DECENT BUT DATED, JUST LIKE DENZEL
ALSO SHOWING
A VETERAN, seen-it-all, out-of-town cop, haunted by memories of a long-ago unsolved case that effectively wrecked his career, teams up with a shiny young college-boy cop when a serial killer reemerges in Los Angeles — only for the younger guy to get an emotional clobbering, too.
If that sounds like a dated premise, it’s because it is; writer-director John Lee Hancock had the original idea in 1993.
The Little Things (★★★II) seems like a throwback on screen, as well as on paper. But with Denzel Washington and Rami Malek as the two crimebusters, and Jared Leto as their seedy chief suspect, the retro feel doesn’t stop a moody psychological thriller from exerting a grip. It’s not without flaws: are there really uniformed cops in the U.S. as old as Washington (who turns 67 this year)? But it’s slick, atmospheric, nicely acted and beautifully shot.

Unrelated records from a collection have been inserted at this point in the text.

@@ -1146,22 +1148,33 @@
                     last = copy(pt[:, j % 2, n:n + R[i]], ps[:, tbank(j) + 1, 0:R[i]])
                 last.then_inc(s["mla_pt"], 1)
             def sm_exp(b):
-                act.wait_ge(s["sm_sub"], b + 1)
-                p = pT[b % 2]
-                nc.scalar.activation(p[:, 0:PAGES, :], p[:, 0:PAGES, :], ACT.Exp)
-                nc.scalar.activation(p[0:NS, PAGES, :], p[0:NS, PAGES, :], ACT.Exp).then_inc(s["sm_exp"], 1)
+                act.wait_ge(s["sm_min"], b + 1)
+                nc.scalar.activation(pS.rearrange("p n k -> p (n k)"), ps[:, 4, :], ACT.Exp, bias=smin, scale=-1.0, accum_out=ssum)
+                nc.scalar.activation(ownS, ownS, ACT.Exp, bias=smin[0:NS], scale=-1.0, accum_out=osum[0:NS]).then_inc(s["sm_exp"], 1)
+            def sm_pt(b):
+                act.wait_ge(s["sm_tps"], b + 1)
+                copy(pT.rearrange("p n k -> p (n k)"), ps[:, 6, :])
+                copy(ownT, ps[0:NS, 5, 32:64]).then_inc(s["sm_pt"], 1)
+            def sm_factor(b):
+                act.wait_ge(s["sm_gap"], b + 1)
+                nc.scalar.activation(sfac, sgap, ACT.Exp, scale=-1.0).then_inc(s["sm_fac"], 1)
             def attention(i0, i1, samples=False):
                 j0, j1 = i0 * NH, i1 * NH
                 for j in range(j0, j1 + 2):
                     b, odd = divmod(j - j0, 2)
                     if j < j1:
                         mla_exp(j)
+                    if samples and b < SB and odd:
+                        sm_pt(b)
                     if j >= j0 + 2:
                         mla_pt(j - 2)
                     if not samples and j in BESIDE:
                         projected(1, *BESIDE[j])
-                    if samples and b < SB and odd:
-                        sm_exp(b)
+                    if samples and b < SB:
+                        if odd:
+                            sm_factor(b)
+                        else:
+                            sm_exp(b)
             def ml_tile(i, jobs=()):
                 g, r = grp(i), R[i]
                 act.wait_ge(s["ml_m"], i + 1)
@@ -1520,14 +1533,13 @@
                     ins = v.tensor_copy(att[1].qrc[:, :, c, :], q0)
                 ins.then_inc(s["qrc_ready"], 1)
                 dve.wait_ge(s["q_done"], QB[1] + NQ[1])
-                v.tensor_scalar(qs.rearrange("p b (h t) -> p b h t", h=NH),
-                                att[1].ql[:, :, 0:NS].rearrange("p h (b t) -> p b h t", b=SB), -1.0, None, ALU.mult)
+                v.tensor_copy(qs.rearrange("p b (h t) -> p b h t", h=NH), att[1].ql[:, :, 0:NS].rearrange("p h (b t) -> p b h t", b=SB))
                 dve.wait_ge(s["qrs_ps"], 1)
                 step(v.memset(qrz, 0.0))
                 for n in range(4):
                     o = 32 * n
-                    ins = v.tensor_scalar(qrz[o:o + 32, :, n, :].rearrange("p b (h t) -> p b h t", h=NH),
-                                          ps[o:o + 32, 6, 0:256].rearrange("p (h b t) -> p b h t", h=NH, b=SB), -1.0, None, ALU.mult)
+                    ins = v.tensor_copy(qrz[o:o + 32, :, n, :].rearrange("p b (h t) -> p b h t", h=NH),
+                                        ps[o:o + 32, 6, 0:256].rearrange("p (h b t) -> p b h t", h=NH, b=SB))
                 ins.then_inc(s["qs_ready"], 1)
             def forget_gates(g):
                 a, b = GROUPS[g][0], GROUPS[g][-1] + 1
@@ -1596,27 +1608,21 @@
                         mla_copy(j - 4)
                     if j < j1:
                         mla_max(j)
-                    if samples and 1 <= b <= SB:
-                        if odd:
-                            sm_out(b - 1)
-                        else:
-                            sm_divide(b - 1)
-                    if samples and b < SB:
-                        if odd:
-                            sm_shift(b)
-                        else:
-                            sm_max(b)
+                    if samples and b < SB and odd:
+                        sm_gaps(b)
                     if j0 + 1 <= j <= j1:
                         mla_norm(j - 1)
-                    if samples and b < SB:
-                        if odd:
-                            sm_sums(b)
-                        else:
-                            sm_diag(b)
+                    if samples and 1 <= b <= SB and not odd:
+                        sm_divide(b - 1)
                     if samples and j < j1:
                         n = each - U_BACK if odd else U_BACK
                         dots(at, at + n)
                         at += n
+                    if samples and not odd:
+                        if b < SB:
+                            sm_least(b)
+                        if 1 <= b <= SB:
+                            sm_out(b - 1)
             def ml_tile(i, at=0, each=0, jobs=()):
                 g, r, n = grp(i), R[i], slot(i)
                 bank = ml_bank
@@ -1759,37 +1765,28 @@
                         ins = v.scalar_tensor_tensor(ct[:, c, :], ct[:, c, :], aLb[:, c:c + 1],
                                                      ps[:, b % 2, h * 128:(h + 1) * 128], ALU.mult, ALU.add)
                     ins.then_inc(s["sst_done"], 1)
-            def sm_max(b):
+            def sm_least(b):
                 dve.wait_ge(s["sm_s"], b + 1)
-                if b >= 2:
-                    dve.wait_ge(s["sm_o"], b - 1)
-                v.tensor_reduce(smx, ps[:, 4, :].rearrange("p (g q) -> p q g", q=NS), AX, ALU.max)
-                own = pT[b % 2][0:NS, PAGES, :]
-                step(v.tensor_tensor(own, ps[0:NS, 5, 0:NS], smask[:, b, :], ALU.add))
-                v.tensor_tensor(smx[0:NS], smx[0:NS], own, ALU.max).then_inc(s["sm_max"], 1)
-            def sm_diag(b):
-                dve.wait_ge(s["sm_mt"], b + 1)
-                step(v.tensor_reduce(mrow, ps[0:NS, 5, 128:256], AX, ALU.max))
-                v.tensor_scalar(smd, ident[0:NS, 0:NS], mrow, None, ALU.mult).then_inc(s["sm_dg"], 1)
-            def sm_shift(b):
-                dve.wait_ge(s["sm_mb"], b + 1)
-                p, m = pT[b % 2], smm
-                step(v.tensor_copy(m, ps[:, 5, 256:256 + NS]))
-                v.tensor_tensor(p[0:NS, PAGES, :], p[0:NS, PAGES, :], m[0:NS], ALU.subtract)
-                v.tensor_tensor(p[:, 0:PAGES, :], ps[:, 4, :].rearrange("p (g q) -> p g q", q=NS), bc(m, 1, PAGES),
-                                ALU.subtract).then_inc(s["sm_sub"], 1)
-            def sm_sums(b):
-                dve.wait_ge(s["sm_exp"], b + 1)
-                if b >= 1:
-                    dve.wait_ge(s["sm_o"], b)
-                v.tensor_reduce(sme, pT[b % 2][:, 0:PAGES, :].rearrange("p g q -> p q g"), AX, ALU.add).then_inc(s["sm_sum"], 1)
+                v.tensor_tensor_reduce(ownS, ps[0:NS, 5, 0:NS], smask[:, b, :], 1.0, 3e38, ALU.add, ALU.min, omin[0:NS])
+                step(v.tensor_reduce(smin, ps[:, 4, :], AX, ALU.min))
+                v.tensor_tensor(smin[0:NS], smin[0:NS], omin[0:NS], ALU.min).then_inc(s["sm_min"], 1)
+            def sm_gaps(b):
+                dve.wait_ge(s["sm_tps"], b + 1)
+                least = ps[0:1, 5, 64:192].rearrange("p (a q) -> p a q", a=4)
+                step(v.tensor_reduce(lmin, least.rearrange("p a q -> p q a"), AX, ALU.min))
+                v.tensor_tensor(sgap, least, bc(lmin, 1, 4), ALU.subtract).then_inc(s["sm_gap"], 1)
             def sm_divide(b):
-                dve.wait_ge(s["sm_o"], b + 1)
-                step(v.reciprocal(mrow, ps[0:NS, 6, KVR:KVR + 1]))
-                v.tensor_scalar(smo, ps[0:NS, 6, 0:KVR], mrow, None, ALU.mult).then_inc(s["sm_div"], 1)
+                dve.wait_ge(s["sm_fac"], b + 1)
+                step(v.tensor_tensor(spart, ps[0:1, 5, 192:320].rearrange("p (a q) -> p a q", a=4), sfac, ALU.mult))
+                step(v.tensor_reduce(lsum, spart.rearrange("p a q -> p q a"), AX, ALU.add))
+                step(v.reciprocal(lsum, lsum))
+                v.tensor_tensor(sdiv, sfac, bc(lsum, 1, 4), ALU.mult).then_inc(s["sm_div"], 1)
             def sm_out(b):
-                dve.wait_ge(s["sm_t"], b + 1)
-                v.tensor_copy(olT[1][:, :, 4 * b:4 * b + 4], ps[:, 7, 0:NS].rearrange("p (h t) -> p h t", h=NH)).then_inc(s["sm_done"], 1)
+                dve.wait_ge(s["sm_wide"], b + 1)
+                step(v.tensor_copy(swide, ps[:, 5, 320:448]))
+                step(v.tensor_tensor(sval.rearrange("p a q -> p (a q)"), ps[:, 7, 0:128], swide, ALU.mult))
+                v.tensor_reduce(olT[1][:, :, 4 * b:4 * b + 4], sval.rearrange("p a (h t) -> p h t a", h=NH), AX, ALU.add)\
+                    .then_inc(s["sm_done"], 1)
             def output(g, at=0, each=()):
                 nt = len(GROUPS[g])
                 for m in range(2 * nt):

Cherry (★★III) offers another cocktail of crime and mental health, as a disturbed former U.S. soldier (Tom Holland) becomes a bank robber to fund his drug addiction. The film is directed by the Russo brothers, who have worked with Holland in the Avengers films, but this is a much less successful collaboration, not least because the protagonist does a ‘Goodfellas’ by narrating his own life story. Here, through no particular fault of Holland’s, it becomes very wearing very quickly.
So does Yes Day (★★III), which is a shame, because we could all do with a decent family comedy. But this is mostly a saccharine and inane mess, in which an all-American mom (Jennifer Garner) is goaded into reforming her children’s view of her as a fun-wrecking tyrant by granting them 24 hours in which she and her husband (a floundering Edgar Ramirez) will answer affirmatively to all their demands. The British sitcom Outnumbered covered similar territory with infinitely more wit. Yes Day, by contrast, is a definite no-no.
■ THE Little Things is available on most digital platforms. Cherry is on Apple TV+; Yes Day is on Netflix.